L'adjoint de Heydrich, Walter Schellenberg, chef du SD Etranger (service de Renseignements à l'étranger), ne s'y trompa pas. Il écrira : « Je sortis du bureau de Heydrich vivement impressionné par la force de sa personnalité, développée à un point que je n'avais jamais vu et que je n'ai jamais rencontré depuis (...).
« Cet homme constituait le pivot caché autour duquel tournait le régime nazi. L'évolution de toute une nation était indirectement guidée par ce puissant caractère. Il était de beaucoup supérieur à tous ses collègues politiques et il les contrôlait, comme il contrôlait la vaste organisation de renseignements du SD. »
En quelques années, Heydrich réussit à être l'homme le plus redoutable du III° Reich, alors que Himmler en était l'homme le plus redouté.

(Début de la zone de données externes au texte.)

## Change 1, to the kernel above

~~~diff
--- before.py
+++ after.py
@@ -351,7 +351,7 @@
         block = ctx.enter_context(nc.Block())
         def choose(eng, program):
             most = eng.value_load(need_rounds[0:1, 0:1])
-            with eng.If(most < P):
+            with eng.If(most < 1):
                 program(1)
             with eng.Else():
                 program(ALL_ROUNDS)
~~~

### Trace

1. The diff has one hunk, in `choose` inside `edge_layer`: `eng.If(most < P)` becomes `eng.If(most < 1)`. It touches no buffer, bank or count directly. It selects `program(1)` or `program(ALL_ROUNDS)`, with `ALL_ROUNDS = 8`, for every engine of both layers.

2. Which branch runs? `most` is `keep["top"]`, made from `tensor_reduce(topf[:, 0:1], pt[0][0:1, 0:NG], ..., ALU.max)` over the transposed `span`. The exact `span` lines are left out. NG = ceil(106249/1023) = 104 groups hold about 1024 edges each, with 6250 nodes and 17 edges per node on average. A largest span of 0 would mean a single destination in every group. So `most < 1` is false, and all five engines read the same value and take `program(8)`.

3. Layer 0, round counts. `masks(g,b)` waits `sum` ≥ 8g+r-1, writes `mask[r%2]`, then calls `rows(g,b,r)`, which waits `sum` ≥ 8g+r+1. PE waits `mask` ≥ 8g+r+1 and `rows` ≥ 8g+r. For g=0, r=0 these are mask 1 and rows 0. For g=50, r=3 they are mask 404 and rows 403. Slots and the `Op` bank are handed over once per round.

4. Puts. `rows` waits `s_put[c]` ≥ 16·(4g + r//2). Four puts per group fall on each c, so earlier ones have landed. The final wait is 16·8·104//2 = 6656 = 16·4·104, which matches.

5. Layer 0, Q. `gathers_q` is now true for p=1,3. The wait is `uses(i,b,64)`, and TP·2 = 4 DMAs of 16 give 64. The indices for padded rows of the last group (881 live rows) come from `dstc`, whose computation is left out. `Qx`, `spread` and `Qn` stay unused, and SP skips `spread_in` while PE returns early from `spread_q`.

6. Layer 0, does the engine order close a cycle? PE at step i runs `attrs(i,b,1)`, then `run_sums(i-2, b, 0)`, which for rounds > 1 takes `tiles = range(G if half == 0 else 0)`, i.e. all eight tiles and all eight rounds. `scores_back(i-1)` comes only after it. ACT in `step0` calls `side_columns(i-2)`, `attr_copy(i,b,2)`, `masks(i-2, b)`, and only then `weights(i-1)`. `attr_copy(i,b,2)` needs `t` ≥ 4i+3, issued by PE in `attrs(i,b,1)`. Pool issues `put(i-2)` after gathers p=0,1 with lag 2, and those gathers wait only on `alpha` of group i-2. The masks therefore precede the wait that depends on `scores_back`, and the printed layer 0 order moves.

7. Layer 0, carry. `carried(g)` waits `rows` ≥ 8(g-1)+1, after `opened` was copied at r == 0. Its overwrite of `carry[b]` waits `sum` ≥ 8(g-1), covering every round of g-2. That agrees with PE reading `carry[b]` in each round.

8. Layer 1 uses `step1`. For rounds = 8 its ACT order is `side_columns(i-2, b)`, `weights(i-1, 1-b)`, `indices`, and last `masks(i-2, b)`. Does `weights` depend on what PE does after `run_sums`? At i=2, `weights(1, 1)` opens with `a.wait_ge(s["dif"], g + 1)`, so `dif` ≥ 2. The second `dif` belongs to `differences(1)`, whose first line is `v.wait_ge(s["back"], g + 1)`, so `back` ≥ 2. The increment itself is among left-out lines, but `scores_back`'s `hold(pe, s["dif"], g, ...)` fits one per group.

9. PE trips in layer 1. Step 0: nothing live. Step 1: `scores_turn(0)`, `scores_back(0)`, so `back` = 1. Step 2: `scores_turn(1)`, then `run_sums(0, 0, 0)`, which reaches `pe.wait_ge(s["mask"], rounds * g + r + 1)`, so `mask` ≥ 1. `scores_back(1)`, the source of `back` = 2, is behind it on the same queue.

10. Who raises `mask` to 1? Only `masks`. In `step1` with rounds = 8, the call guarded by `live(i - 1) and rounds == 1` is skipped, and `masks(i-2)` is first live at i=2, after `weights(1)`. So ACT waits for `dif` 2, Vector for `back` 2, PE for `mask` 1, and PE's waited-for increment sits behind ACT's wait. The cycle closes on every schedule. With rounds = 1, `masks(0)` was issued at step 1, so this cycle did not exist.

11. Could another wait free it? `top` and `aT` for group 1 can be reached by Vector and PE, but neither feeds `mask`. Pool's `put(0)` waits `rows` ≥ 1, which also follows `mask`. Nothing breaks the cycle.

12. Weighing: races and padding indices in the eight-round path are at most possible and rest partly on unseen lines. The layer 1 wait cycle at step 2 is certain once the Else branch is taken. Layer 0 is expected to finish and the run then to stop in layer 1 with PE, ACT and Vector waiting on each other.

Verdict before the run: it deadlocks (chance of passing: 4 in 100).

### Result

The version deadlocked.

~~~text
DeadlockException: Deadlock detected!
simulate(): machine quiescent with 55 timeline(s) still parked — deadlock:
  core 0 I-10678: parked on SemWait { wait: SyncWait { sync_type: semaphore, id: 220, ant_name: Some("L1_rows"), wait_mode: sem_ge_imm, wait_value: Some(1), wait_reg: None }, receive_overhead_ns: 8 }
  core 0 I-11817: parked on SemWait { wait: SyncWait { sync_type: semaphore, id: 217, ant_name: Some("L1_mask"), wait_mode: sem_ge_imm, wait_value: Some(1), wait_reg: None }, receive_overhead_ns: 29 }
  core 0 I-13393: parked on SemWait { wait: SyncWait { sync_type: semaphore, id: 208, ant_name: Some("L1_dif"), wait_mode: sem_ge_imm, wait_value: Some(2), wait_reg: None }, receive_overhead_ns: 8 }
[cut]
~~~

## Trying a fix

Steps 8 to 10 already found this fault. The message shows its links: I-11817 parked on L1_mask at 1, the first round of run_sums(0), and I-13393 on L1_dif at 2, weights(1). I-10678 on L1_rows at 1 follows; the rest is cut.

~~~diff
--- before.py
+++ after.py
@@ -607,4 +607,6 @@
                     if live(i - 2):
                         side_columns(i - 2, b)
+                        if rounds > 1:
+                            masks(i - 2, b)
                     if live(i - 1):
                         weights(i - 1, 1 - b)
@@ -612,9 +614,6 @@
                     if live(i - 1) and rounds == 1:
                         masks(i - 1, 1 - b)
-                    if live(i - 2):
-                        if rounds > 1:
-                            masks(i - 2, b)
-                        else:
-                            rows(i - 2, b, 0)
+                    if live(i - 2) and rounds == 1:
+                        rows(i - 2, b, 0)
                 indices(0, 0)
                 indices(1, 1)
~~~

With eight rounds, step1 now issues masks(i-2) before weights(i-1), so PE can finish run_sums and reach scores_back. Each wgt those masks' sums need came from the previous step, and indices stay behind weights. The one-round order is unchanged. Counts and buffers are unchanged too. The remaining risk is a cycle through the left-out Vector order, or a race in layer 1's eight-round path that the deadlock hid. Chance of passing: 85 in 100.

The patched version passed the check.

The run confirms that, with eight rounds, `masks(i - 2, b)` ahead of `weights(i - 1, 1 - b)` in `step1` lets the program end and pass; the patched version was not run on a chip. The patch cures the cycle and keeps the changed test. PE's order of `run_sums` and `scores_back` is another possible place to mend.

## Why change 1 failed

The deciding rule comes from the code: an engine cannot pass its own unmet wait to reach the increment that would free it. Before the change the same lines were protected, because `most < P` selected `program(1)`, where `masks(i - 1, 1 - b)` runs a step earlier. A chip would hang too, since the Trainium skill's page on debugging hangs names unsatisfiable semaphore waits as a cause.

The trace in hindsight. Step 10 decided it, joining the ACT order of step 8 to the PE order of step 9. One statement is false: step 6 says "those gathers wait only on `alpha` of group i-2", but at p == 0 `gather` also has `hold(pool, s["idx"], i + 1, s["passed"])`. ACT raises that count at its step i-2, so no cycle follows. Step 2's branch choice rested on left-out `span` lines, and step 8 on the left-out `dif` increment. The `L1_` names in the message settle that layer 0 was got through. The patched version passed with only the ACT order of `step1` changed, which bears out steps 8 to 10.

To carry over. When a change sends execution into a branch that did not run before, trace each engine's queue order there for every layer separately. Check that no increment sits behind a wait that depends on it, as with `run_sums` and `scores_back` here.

Les ambitions de Heydrich étaient sans limite. Il développa son service de Sécurité et de Renseignements à un point difficilement imaginable. Rien ni personne ne lui résistait. Sauf une seule personne : il ne put, de son vivant, abattre l'amiral Wilhelm Canaris, le célèbre « petit amiral », chef de l'Abwehr (service de renseignements de l'armée allemande, indépendant du parti comme des SS), malgré une lutte secrète, « mouchetée », féroce, qui dura de 1935 à 1942.
Dès 1931, Heydrich était convaincu que, tôt ou tard, Hitler prendrait le pouvoir. C'est pourquoi il créa délibérément -- presque à l'insu de Himmler — à l'intérieur même des SS, une organisation bien à lui pour doubler et, si nécessaire, remplacer tout l'appareil du gouvernement, amorçant ainsi un Etat dans l'Etat.